Pero en el caso de los obispos de Roma no siempre resultó así. Este hábito de variar el nombre comenzó en el siglo VI. Juan II, Sumo Pontífice entre el año 533 y 535, fue el primero en no tomar el nombre de bautismo para gobernar la iglesia. Antes de ser papa se llamaba Mercurio. Una teoría asegura que Juan II dejó su denominación original porque representaba un dios pagano. Luego de este papa, otros volvieron a optar por el nombre de bautismo hasta que la actual costumbre se asentó con Gregorio V (996-999), conocido como Bruno de Carintia.

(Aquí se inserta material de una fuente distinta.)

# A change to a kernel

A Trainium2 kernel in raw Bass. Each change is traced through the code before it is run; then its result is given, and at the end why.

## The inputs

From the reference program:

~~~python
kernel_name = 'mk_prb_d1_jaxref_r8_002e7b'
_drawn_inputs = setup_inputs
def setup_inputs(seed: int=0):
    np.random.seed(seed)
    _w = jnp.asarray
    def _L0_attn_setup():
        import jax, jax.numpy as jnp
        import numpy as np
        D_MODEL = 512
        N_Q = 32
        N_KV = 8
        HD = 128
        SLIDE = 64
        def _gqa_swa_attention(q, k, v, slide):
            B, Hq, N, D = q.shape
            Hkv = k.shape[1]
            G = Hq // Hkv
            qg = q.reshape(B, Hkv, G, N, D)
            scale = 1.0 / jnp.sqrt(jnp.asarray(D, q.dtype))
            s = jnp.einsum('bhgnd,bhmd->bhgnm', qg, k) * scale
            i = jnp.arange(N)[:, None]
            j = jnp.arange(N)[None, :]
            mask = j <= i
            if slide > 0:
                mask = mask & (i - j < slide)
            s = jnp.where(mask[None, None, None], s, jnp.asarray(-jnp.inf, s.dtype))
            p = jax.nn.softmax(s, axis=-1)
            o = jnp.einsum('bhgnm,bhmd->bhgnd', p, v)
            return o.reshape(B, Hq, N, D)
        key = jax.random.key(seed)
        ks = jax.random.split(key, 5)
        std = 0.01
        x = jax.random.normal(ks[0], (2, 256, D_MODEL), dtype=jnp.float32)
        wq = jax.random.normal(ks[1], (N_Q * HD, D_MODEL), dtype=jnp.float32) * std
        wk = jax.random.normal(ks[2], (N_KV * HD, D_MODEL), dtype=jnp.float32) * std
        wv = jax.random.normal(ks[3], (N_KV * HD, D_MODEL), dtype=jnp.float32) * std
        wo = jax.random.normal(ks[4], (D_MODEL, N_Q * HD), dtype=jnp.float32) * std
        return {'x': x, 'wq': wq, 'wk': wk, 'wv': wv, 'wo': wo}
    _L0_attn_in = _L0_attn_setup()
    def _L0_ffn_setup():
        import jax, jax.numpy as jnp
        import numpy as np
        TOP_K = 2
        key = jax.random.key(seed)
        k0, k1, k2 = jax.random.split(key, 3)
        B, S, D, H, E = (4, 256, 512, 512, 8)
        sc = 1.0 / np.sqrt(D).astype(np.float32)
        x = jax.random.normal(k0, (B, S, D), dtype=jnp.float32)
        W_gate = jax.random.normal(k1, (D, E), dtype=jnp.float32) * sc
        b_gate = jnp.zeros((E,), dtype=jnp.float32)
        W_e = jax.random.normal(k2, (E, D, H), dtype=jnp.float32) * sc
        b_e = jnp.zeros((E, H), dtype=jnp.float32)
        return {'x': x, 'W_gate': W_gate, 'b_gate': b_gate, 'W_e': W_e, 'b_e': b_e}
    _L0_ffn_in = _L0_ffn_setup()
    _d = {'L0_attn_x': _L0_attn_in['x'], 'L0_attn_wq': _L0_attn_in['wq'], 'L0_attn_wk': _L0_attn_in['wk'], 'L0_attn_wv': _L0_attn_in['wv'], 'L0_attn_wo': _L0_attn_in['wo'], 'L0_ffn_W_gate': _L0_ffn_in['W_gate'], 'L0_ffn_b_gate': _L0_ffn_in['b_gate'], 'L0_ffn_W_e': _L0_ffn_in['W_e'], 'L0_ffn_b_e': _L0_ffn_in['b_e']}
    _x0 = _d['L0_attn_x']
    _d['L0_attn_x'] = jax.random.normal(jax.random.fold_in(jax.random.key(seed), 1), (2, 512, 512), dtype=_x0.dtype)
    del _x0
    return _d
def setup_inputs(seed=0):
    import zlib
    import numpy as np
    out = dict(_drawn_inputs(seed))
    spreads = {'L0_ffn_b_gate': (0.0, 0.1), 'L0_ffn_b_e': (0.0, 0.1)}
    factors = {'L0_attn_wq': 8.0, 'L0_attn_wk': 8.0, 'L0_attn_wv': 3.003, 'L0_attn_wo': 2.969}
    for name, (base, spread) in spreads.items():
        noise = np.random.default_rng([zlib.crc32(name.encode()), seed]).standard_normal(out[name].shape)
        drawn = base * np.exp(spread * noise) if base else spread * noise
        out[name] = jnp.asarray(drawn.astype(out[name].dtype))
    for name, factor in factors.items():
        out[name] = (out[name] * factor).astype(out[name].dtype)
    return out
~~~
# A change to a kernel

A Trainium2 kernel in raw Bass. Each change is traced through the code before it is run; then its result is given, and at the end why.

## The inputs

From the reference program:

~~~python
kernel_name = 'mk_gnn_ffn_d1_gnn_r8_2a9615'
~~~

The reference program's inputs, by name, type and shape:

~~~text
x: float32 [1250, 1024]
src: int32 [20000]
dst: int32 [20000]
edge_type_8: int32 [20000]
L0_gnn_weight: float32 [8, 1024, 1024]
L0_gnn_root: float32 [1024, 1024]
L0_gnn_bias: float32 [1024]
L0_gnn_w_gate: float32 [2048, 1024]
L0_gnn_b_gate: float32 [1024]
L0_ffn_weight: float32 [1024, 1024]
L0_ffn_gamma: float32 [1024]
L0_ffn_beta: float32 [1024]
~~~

La elección del nombre es personal y tiene que ver con la relación que puede tener el elegido con papas anteriores o por devoción a algún santo, como ocurrió con Bergoglio. Juan Pablo I unió los nombres de sus antecesores, Juan XXIII y Pablo VI, y Juan Pablo II lo tomó de Luciani, quien fue papa poco más de un mes. En tanto, Benedicto XVI tuvo como referente a Benedicto XV, el Sumo Pontífice que debió mediar en la primera guerra mundial.

“He tomado el nombre de Benedicto XVI en relación con el papa Benedicto XV, un valiente y auténtico, profeta de paz ante el drama de la primera guerra mundial”, dijo Joseph Ratzinger en su primera audiencia general en abril de 2005.

Otros nombres de papas muy repetidos han sido Urbano (16), Gregorio (16), Clemente (14), León (13), Inocencio (12) y Pío (12). León XIII ha sido recordado por abordar la cuestión social en sus encíclicas, muy en boga durante la revolución industrial. Allí se puso en funcionamiento la doctrina social de la Iglesia Católica.

Eso sí, hasta el momento ningún papa se ha animado a utilizar el nombre del primer papa, Pedro. Ni siquiera lo hicieron Juan XIV y Sergio IV que se llamaban así cuando nacieron.